Today’s POP RESCUE from an unknown fate, is the 1990 album Gonna Make You Sweat by C+C Music Factory – the pseudonym for David Cole and Robert Clivillés. Will this album make you dance now, or will it bring you out in a fever? Read on…

EVERYBODY. DANCE. NOW!!?
It was the memories of this lead track Gonna Make You Sweat (Everybody Dance Now) that lured me to this album. From memory, this was a fantastic track – one a-kin to their contemporary Black Box‘s Ride On Time. This gave C+C a #3 hit in the UK singles chart along with their featured single Freedom Williams.
By the time I’d gotten through the great opening title track, and into Here We Go, Let’s Rock & Roll, i’d begun to feel that C+C Music Factory had lured me into what was essentially a 10-track remix of their two big hit songs.
Here We Go, Let’s Rock & Roll sounds musically like Gonna Make You Sweat (Everbody Dance Now), and includes what must have influenced Jump a couple of years later by Kriss Kross. It also references an un-credited vocal use of Le Freak by Chic. This song was their second UK single, but it stalled, reaching #20.
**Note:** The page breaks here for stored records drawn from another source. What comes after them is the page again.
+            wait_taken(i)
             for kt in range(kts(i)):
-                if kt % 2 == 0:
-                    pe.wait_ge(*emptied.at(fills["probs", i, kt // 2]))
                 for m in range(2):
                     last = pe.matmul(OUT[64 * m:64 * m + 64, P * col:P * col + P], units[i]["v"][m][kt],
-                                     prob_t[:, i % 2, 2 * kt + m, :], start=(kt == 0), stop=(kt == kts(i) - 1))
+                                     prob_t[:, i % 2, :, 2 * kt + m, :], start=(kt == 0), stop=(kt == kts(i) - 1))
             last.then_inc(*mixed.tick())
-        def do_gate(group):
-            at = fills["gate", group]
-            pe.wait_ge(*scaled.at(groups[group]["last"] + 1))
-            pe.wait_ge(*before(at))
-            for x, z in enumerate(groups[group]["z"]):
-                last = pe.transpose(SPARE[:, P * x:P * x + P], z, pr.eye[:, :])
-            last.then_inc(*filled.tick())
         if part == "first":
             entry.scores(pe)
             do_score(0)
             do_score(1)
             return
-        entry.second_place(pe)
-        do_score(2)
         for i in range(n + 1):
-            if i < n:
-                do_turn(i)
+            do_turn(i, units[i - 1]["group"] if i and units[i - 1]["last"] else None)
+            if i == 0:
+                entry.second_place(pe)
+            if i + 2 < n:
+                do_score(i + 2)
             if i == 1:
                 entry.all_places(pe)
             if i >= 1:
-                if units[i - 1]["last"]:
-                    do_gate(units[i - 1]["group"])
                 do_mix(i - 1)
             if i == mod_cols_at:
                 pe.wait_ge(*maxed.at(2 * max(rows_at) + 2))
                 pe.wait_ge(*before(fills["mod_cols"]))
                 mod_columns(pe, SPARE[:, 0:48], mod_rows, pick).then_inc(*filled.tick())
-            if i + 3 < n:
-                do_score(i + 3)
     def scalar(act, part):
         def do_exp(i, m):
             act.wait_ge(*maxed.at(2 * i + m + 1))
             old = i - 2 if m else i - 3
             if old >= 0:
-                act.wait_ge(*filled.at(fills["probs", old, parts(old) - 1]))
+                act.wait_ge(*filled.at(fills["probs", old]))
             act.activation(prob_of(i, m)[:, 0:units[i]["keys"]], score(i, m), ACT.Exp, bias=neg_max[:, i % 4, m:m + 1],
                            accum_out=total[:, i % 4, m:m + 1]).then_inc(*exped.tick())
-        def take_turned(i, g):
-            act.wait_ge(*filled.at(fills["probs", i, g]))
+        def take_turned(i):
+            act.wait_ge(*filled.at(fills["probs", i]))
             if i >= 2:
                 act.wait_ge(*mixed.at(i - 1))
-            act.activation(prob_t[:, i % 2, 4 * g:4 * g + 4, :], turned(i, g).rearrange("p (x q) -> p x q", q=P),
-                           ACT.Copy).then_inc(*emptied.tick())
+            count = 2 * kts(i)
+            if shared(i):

Thankfully Things That Make You Go Hmmmm…. plays third, and it stood as their third single to chart in the UK. It returned them to their initial success, reaching #4, again with Freedom Williams to hand.
But there’s a problem here with this album:
The songs are too long. Only the title track runs for under 4.5 minutes. The longest track – A Groove Of Love (What’s This Word Called Love?) runs for 10 minutes, and two others run for more than 7 minutes each. Live Happy (a mere 7:23 mins) and Bang That Beat have some good qualities, but with songs that have few lyrics, it could have been much better if they were at most half the length.
Freedom’s raps are essentially boring and rarely seem to differ from track to track.
Where are C+C Music Factory now?
Sadly, David Cole died in 1995. Robert Clivillés has continued to write and produce American artists.
Verdict
…but I’m not going to lie, I really didn’t enjoy this album.
The songs musically sound the same. Lyrically, the superb vocalist Martha Wash (who was already providing uncredited vocals to Black Box) really did the best she could with the material she’d been hired to deliver. Wash’s vocals, as with Black Box, were lip-synched by someone else for the purposes of videos, and in the CD artwork, they’re even credited to Zelma Davis. Wash gets a ‘background and support vocals’ credit. She would later sue both C&C Music Factory and Black Box.
A lot of the titles are too long – helping them to be completely forgettable. I’ve even got bored typing them in this article.
Oddly, when C+C were working on the music of other artists, they were brilliant, yet here on their own album, they’re just boring. Nope.

- POP RESCUE 2014 RATING: 1 / 5.
- 1990 UK CHART POSITION: #8, certified Gold.